A regulamentação do teletrabalho está prevista nos arts. 75- A a 75-E, da CLT, nos quais são estabelecidas, basicamente, a necessidade de previsão expressa no contrato de trabalho, que deve discriminar as atividades que serão desempenhadas pelo empregado, e dispor sobre responsabilidade pela aquisição, manutenção ou fornecimento dos equipamentos tecnológicos e da infraestrutura necessária e adequada à prestação do trabalho remoto, bem como ao reembolso de despesas, e garantindo o prazo de 15 dias de antecedência para transição de regime presencial/remoto..
Assim, a reforma trabalhista implementada pela lei 13.467/17 previu o teletrabalho no art. 75 da CLT e acrescentou no art. 611-A que podem ser negociados e criados por meio de normas coletivas ( Acordo ou Convenção) regulamentação sobre o teletrabalho. Assim, as cláusulas que vierem a ser estabelecidas podem/devem garantir de forma mais ampla direitos específicos aos trabalhadores que prestarem o serviço em teletrabalho, vez que, o texto legal não traz proteção suficiente para esta modalidade de prestação de serviço.
2 – DA OBRIGAÇÃO PATRONAL COM O CUSTEIO DA IMPLANTAÇÃO DO HOME OFFICE
Importa ainda ressaltar que no art. 75-D da CLT o legislador reformista aponta para o “reembolso” das despesas arcadas pelo empregado, o que revela de forma clara que incumbe ao empregador arcar com o custo para a implementação do home office. Transcrevemos abaixo referido dispositivo legal:
Art. 75-D. As disposições relativas à responsabilidade pela aquisição, manutenção ou fornecimento dos equipamentos tecnológicos e da infraestrutura necessária e adequada à prestação do trabalho remoto, bem como ao reembolso de despesas arcadas pelo empregado, serão previstas em contrato escrito. (Incluído pela Lei nº 13.467, de 2017) (Vigência)

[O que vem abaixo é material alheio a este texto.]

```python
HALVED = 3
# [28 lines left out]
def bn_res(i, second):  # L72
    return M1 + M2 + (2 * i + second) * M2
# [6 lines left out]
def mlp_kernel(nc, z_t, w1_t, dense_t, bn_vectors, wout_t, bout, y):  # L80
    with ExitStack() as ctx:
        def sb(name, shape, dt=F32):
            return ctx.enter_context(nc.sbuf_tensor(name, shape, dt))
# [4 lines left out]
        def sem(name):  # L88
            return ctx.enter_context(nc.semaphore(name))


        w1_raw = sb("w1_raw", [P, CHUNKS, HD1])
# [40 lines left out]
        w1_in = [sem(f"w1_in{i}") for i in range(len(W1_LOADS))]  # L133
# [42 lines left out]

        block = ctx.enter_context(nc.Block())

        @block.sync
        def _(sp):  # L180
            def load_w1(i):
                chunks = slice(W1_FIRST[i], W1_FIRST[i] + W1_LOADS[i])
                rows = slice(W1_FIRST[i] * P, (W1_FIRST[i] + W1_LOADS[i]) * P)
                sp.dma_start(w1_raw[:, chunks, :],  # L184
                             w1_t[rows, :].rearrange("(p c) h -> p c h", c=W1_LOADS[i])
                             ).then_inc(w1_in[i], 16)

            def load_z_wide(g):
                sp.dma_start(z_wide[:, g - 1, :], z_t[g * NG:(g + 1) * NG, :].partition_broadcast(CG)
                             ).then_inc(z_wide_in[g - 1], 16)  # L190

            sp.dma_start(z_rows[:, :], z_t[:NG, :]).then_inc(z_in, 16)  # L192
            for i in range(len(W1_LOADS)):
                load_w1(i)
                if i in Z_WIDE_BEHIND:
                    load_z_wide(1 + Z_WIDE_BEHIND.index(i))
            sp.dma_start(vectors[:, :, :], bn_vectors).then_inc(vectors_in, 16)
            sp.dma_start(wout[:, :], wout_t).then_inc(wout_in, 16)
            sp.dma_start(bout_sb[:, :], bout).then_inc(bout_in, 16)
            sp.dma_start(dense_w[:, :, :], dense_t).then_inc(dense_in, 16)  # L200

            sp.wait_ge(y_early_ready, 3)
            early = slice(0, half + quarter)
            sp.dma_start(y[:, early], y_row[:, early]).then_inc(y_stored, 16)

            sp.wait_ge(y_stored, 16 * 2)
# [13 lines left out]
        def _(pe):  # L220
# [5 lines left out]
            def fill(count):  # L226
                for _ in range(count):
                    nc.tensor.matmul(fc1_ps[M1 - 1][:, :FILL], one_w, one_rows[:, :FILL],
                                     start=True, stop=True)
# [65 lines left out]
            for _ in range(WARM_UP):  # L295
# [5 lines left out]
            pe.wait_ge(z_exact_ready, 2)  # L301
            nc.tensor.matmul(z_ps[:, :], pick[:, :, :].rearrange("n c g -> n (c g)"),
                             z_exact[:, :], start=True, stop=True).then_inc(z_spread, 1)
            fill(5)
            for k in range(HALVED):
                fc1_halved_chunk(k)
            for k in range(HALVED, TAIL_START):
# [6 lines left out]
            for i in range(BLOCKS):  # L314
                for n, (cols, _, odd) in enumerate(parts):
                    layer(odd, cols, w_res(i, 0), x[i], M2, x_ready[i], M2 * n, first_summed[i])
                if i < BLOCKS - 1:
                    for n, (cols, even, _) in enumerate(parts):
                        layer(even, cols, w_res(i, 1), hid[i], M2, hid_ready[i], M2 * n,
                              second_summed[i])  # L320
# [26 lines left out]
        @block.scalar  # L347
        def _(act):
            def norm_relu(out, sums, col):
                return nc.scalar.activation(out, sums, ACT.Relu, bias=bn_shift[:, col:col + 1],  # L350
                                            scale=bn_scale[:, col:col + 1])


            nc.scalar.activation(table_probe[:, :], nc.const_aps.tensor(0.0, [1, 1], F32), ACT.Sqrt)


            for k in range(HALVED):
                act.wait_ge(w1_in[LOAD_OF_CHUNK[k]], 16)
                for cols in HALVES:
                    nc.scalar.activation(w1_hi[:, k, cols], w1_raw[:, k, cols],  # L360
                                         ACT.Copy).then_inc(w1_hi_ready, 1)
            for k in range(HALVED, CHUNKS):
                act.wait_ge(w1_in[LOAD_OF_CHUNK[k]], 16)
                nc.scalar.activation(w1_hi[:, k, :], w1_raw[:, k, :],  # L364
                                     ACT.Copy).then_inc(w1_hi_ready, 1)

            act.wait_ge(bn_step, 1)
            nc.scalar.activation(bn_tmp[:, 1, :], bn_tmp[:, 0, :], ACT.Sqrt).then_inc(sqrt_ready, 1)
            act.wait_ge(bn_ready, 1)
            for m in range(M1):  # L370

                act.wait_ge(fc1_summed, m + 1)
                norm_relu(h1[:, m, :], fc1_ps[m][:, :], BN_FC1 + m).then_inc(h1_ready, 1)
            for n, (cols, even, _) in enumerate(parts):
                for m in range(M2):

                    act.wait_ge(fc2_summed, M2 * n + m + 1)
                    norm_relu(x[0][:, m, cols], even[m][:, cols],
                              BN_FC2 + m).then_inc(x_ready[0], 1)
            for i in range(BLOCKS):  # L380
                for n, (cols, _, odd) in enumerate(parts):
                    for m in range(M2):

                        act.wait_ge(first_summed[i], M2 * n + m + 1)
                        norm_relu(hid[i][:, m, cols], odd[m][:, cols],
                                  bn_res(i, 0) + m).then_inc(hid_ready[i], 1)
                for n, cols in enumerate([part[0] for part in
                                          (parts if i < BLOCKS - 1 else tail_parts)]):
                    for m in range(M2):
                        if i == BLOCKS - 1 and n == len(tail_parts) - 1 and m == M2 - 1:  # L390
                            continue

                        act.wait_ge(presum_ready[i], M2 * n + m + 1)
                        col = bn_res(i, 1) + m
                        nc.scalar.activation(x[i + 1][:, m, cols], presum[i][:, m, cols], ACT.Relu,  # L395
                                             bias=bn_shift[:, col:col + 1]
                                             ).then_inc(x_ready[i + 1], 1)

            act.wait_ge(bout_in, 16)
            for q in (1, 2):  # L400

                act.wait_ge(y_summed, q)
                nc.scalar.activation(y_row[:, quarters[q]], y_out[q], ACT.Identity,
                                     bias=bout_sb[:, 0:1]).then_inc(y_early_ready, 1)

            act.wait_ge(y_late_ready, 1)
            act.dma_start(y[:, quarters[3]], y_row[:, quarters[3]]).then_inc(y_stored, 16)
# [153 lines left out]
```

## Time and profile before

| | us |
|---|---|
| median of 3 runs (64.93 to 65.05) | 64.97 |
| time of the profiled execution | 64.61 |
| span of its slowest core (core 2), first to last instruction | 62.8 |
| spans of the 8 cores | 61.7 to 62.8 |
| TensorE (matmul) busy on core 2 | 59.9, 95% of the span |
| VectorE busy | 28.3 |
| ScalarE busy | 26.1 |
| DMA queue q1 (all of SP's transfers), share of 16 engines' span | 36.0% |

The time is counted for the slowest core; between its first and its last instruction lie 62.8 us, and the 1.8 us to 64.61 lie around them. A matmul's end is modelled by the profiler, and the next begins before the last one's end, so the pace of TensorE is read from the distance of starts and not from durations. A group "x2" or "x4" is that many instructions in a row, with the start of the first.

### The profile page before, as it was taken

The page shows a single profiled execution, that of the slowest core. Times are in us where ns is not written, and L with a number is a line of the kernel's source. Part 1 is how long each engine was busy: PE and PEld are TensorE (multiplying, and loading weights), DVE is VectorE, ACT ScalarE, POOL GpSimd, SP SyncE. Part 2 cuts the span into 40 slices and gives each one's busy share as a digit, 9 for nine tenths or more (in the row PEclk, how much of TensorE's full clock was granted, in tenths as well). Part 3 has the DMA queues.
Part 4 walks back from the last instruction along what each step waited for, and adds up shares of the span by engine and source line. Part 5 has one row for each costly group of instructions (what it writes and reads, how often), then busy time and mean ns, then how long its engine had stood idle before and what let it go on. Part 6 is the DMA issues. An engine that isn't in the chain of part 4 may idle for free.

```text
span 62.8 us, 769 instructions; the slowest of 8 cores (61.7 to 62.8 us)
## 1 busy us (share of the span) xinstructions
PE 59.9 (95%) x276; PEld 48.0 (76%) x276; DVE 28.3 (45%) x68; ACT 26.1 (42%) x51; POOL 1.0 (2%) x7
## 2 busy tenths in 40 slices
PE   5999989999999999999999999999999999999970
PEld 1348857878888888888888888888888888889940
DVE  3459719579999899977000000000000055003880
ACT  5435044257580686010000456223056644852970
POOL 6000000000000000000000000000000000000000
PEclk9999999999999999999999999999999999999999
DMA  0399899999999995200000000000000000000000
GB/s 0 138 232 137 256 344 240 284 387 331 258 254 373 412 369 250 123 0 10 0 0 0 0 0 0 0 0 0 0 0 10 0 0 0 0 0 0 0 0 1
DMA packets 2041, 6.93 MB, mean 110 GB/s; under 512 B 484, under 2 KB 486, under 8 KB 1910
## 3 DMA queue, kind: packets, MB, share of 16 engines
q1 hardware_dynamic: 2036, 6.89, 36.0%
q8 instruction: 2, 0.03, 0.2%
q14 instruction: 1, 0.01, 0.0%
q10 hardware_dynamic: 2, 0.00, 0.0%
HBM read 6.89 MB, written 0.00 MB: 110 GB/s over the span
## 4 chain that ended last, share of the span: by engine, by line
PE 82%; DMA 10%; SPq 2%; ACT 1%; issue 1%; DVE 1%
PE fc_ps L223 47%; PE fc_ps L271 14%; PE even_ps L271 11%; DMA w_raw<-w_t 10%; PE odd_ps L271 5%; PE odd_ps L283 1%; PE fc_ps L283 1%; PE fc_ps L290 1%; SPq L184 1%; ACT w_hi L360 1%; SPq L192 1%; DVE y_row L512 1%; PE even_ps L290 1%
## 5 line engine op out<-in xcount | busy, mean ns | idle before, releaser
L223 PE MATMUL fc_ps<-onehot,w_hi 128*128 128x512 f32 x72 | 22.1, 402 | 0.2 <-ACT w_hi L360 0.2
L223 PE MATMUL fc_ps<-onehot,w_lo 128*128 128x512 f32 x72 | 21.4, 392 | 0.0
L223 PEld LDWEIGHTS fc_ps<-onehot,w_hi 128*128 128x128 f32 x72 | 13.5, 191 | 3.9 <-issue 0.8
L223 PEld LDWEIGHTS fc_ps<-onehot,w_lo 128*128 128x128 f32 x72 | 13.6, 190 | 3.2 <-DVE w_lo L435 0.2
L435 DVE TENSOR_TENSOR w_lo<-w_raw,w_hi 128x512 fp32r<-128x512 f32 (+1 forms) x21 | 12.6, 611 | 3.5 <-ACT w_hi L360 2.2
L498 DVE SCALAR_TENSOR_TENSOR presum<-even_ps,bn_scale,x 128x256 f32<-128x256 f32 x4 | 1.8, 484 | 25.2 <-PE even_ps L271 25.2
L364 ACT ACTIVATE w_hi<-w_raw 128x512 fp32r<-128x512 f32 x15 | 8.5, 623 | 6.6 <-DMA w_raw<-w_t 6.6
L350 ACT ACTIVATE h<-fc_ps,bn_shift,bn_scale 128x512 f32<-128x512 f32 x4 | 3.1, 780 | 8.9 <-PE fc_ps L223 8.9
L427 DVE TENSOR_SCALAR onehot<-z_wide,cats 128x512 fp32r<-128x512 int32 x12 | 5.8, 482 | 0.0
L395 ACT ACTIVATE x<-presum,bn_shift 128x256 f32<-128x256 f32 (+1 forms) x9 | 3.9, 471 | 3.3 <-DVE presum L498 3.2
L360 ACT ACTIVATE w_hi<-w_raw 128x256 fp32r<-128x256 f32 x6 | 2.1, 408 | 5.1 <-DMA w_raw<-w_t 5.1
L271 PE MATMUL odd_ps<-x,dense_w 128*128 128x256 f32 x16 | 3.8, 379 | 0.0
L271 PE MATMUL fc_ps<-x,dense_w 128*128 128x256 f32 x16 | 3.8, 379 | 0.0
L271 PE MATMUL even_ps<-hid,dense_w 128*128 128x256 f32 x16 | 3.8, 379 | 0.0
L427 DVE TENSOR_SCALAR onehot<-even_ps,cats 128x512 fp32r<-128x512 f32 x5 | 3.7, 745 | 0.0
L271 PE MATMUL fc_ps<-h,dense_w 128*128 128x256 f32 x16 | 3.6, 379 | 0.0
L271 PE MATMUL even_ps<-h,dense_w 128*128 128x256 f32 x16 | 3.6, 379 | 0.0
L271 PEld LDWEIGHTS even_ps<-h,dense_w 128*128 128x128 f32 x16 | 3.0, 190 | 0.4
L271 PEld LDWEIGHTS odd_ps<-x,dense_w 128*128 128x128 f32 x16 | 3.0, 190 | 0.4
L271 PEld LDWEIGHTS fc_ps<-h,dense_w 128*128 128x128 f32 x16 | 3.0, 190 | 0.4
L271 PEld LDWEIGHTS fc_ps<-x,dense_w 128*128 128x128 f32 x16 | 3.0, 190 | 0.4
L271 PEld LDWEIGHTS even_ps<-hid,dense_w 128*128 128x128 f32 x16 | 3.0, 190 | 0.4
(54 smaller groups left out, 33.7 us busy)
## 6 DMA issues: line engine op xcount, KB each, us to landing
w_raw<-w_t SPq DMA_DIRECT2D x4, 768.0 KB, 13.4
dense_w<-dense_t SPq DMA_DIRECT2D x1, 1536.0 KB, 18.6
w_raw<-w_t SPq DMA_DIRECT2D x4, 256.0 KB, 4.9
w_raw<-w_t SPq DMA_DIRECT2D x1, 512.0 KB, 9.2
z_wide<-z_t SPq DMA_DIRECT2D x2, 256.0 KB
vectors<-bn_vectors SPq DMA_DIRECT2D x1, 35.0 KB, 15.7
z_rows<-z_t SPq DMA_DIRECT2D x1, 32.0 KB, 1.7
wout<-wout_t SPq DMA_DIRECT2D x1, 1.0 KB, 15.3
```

Isto não poderia ser diferente, vez que é o empregador aquele que contrata o serviço, admite, assalaria o trabalhador e dirige a prestação do serviço. O ônus com a alteração do contrato de trabalho não poderia ser transferido à parte débil da relação de trabalho.
Além disso, cabe ao empregador a missão de cuidar da saúde daqueles que lhes prestam serviço, e neste diapasão, também as medidas de ergonomia devem ser pensadas para impedir o adoecimento do empregado. O fato da prestação do serviço está sendo realizado fora das instalações da empresa não autorizam a irresponsabilidade patronal para que o serviço seja prestado em ambiente que preserve a saúde do trabalhador.
3 – DA NECESSIDADE DE ADITIVO AO CONTRATO DE TRABALHO
Em 2020 a MP 927 considerando o estado de calamidade publica da pandemia permitiu a alteração do regime presencial parta o teletrabalho independentemente de acordo individual ou coletivo, e dispensou o registro prévio desta alteração na CTPS. Esta MP perdeu a vigência em 19 de julho de 2020.
Doravante há a necessidade de se fazer um ajuste no pacto laboral para se implementar esta alteração. Importa lembrar que o art. 468 da CLT autoriza mudança na pactuação, desde que haja mutuo consentimento e que a alteração implementada não traga prejuízos direta e nem indiretamente ao empregado.
Se o empregador tiver a necessidade de implantar o trabalho remoto, deve celebrar um Termo Aditivo ao contrato de trabalho de seus empregados, e apara isto, entendo como necessária a abertura de um diálogo com o sindicato profissional para a formulação de Um Acordo Coletivo de trabalho a disciplinar esta modalidade remota de prestação de serviço.
4 – DO CONTROLE DE JORNADA
A MP 1.108/22 alterou o art. 76-C esclarece que a implantação deste regime impõe que seja constato no contrato de trabalho, e ainda, que se a iniciativa pelo trabalho remoto for do empregado, ele será o responsável pelo pagamento das despesas com esta implementação. A vigência desta MP 1108/22 encerra em 25 de julho de 2022.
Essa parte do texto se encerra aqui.